* **Problem to work on**: The whole answer is the data below, retyped exactly.

* **Records for processing**:
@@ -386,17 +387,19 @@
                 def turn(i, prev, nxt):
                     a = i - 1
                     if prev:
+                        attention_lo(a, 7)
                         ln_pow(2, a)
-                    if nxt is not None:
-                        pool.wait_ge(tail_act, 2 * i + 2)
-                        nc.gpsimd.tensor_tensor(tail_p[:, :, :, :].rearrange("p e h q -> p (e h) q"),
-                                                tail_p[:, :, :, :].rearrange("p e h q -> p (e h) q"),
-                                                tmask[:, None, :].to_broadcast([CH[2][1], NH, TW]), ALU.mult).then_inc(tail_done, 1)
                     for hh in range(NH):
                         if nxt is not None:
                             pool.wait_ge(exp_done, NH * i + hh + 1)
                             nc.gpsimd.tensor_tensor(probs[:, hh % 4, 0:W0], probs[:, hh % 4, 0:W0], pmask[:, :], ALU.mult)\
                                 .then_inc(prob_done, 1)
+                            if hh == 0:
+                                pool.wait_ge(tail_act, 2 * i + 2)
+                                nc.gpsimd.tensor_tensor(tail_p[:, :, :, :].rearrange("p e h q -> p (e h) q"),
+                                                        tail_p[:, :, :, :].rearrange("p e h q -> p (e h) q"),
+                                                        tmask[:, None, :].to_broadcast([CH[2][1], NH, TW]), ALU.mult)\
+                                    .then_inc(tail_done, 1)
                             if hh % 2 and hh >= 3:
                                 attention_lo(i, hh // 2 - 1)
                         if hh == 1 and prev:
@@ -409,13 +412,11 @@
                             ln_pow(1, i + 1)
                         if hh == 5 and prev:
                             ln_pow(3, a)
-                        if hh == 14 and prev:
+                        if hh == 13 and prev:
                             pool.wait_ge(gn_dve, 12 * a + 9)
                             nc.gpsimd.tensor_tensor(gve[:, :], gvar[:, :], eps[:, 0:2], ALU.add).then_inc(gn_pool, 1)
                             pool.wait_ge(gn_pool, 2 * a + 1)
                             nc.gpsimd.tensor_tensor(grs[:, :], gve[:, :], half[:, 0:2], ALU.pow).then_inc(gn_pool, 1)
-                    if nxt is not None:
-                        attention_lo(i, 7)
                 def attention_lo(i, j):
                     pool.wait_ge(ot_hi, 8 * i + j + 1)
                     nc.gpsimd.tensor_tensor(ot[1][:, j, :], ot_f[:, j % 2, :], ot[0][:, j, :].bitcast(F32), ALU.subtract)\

* **Expected answer**:
@@ -386,17 +387,19 @@
                 def turn(i, prev, nxt):
                     a = i - 1
                     if prev:
+                        attention_lo(a, 7)
                         ln_pow(2, a)
-                    if nxt is not None:
-                        pool.wait_ge(tail_act, 2 * i + 2)
-                        nc.gpsimd.tensor_tensor(tail_p[:, :, :, :].rearrange("p e h q -> p (e h) q"),
-                                                tail_p[:, :, :, :].rearrange("p e h q -> p (e h) q"),
-                                                tmask[:, None, :].to_broadcast([CH[2][1], NH, TW]), ALU.mult).then_inc(tail_done, 1)
                     for hh in range(NH):
                         if nxt is not None:
                             pool.wait_ge(exp_done, NH * i + hh + 1)
                             nc.gpsimd.tensor_tensor(probs[:, hh % 4, 0:W0], probs[:, hh % 4, 0:W0], pmask[:, :], ALU.mult)\
                                 .then_inc(prob_done, 1)
+                            if hh == 0:
+                                pool.wait_ge(tail_act, 2 * i + 2)
+                                nc.gpsimd.tensor_tensor(tail_p[:, :, :, :].rearrange("p e h q -> p (e h) q"),
+                                                        tail_p[:, :, :, :].rearrange("p e h q -> p (e h) q"),
+                                                        tmask[:, None, :].to_broadcast([CH[2][1], NH, TW]), ALU.mult)\
+                                    .then_inc(tail_done, 1)
                             if hh % 2 and hh >= 3:
                                 attention_lo(i, hh // 2 - 1)
                         if hh == 1 and prev:
@@ -409,13 +412,11 @@
                             ln_pow(1, i + 1)
                         if hh == 5 and prev:
                             ln_pow(3, a)
-                        if hh == 14 and prev:
+                        if hh == 13 and prev:
                             pool.wait_ge(gn_dve, 12 * a + 9)
                             nc.gpsimd.tensor_tensor(gve[:, :], gvar[:, :], eps[:, 0:2], ALU.add).then_inc(gn_pool, 1)
                             pool.wait_ge(gn_pool, 2 * a + 1)
                             nc.gpsimd.tensor_tensor(grs[:, :], gve[:, :], half[:, 0:2], ALU.pow).then_inc(gn_pool, 1)
-                    if nxt is not None:
-                        attention_lo(i, 7)
                 def attention_lo(i, j):
                     pool.wait_ge(ot_hi, 8 * i + j + 1)
                     nc.gpsimd.tensor_tensor(ot[1][:, j, :], ot_f[:, j % 2, :], ot[0][:, j, :].bitcast(F32), ALU.subtract)\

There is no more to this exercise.